Throughout most of my lifetime, savings accounts always earned interest, houses always appreciated in value, and bachelor degrees always led to employment. I have been disappointed to learn that within the last few years, none of these "sure bet" investments are still true. We wouldn't dare give a young person who is just starting out the same advice today about bank interest rates or real estate values that we did ten years ago. So why are we still giving out the same old advice about college?
The unfortunate realities are that the U.S. economy began to decline in the fourth quarter of 2008, and there has been a corresponding weakening within our U.S. job market that has resulted in some of the highest national unemployment rates in recent memory. The combined effects have left their scars on our cities and states, our homes and businesses, and our friends and families. If we are to prosper once again as a nation, we need to change our strategies -- we must learn from our recent experiences and adapt to the realities of this new economy. We cannot simply continue past practices and assume everything will work out as remembered or as expected.
We should rethink the words of advice that we give and take. The lessons that our parents once taught us about succeeding in life may not necessarily be the best recommendations for our sons and daughters.
For instance, the conventional advice to young people planning to go to college was to get a degree in anything you want -- "just having a college degree will open doors for you." Well, the rules have changed for first-time job seekers, and this kind of outdated academic advisement is not only ill-informed, it is irresponsible.
Almost every major study of college-educated job seekers and employers in recent years has shown that graduates with traditional degrees in liberal arts, fine arts, social sciences, and humanities are among those with the greatest difficulty in locating employment while graduates in areas like science, mathematics, engineering, and information technology fare much better in the job market. In addition, graduates who have received special training in relevant employment skill areas while in college have little difficulty obtaining job offers. (See the 2013 Hard Times report on college majors, unemployment and earnings from Georgetown University; the 2014 Multi-Generational Job Search Study by Millennial Branding, a research and consulting firm; and Beyond.com, a career advisory website.)
Not all college degrees are created equal. Some are much more sought after by employers than others, and students deserve to know this. Certain career fields become over-saturated, yet universities continue to produce graduates in these areas by the tens of thousands every year. Today's students need to be wiser consumers and make smarter decisions about college. High school and college officials should provide them with current workforce data about various majors and encourage students to make more informed decisions about their major fields of study.
College going students need to be more selective about the institutions they choose to attend. In the U.S. today, many colleges look just alike. We have far too many institutions of higher education doing exactly the same things in exactly the same ways -- producing graduates in all the same disciplines as they have for decades. This approach may have worked in the past, but the modern reality is that an unwarranted number of new bachelor degree holders are unable to find employment in this difficult economy. Employers are much more selective than ever before, and most of the new college graduates don't stand out because they essentially all look alike. And in most cases, their college credentials don't match up with employers' stringent expectations for technical skills and expertise.

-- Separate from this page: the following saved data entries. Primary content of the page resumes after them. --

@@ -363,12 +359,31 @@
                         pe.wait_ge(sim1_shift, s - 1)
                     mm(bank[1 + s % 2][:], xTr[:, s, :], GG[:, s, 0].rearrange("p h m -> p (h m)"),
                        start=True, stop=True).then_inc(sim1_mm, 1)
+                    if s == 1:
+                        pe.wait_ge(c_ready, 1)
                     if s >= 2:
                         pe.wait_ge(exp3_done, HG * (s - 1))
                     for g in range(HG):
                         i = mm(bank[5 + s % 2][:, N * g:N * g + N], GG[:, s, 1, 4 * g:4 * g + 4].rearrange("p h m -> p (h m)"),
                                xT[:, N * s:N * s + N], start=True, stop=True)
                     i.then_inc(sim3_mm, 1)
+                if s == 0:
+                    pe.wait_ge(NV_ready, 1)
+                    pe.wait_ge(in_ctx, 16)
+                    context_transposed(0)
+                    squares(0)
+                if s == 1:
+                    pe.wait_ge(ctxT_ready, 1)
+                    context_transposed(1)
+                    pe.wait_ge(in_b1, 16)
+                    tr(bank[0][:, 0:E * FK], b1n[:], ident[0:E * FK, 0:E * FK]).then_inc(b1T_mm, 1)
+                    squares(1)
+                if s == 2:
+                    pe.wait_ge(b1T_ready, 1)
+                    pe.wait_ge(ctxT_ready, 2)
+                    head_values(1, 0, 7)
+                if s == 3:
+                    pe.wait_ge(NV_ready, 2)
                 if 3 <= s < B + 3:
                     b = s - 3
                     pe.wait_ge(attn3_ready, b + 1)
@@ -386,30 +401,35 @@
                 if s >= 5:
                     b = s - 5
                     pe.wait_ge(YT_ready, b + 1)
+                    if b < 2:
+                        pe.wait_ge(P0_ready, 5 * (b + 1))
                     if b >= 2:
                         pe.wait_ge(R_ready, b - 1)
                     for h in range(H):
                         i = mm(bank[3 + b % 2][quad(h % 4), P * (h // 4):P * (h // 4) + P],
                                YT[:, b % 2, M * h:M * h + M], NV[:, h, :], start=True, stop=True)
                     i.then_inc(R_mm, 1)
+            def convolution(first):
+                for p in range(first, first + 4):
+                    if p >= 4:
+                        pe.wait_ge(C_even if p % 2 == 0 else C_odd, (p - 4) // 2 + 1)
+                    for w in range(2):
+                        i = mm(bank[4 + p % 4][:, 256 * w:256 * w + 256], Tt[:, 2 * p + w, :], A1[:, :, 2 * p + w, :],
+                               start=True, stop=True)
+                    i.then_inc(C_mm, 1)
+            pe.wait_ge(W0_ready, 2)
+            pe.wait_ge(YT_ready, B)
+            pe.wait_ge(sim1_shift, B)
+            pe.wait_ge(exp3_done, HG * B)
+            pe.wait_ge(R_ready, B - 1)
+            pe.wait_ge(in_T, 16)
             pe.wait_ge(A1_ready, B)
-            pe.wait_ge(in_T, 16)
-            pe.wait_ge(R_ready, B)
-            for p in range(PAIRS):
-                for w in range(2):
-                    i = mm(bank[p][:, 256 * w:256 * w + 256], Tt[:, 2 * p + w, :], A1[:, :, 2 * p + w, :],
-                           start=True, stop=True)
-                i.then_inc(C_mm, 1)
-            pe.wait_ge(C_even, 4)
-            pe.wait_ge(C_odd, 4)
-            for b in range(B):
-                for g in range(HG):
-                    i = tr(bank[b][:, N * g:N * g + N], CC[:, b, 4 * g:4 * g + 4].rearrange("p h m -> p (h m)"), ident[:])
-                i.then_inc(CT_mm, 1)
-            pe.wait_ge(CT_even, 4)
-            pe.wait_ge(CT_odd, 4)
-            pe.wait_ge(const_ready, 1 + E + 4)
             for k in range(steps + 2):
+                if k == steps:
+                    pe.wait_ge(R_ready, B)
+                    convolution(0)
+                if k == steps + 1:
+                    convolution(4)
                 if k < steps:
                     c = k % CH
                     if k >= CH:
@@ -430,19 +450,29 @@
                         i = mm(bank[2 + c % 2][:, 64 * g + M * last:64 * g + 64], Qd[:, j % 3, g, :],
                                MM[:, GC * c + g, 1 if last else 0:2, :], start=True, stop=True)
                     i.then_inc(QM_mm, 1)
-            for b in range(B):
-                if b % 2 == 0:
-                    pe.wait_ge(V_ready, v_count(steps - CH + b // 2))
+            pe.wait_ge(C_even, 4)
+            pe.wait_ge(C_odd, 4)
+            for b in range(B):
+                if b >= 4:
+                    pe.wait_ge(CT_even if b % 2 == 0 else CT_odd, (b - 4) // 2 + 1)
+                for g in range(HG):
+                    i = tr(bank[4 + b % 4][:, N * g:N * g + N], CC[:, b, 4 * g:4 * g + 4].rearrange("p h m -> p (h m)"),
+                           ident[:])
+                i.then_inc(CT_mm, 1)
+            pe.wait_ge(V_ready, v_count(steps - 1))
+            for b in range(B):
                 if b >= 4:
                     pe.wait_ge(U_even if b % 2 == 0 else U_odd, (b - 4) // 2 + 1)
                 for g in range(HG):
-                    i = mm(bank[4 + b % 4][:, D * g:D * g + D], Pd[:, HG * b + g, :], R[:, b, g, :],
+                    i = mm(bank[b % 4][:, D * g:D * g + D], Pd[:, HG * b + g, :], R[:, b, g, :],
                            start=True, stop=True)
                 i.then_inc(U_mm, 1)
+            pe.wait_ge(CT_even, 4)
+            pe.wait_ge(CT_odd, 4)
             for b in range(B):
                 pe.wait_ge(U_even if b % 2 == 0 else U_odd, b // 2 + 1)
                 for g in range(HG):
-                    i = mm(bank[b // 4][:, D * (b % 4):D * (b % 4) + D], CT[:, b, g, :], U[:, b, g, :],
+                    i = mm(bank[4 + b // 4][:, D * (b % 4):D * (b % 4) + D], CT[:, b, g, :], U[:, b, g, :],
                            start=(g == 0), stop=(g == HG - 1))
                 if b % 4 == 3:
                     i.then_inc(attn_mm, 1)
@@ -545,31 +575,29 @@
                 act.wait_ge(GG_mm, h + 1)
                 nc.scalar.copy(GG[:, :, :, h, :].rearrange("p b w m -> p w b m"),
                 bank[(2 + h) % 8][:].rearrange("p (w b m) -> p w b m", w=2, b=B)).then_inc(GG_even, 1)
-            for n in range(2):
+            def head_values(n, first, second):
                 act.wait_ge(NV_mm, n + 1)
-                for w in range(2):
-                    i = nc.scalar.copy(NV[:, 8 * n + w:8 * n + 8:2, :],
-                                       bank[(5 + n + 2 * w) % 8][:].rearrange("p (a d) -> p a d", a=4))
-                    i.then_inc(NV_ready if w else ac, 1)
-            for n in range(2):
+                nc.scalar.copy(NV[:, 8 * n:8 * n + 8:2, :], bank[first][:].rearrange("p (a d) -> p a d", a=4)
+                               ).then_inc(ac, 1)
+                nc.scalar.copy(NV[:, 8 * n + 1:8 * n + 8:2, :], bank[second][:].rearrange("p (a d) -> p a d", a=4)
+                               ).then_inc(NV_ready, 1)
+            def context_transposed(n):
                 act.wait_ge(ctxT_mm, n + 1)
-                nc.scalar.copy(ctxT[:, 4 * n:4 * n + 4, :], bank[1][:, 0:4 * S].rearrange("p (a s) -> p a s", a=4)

Like employers, college students must also learn to be more selective. They need to learn how to make market informed decisions about the institutions they attend and the majors that they choose. Colleges and universities distinguish themselves by their differences rather than by their similarities. And if students wish to stand out in the job market, they need to choose colleges and majors that also stand out.
Rather than making first contact with the college admissions office, potential students might be better served by seeking out the college placement office. Rather than asking questions about campus life and student seating at home football games, they should ask questions about job placement rates of graduates in different disciplines of study and about opportunities for earning industry-based certifications while attending college. Rather than pursuing fraternities and sororities, they should pursue work-related internships and fellowships. Today's college students must be serious about their education and make deliberate choices to boost their resumes. A little more time and research upfront in selecting a college can save a student a lot of anguish in the job market after graduation.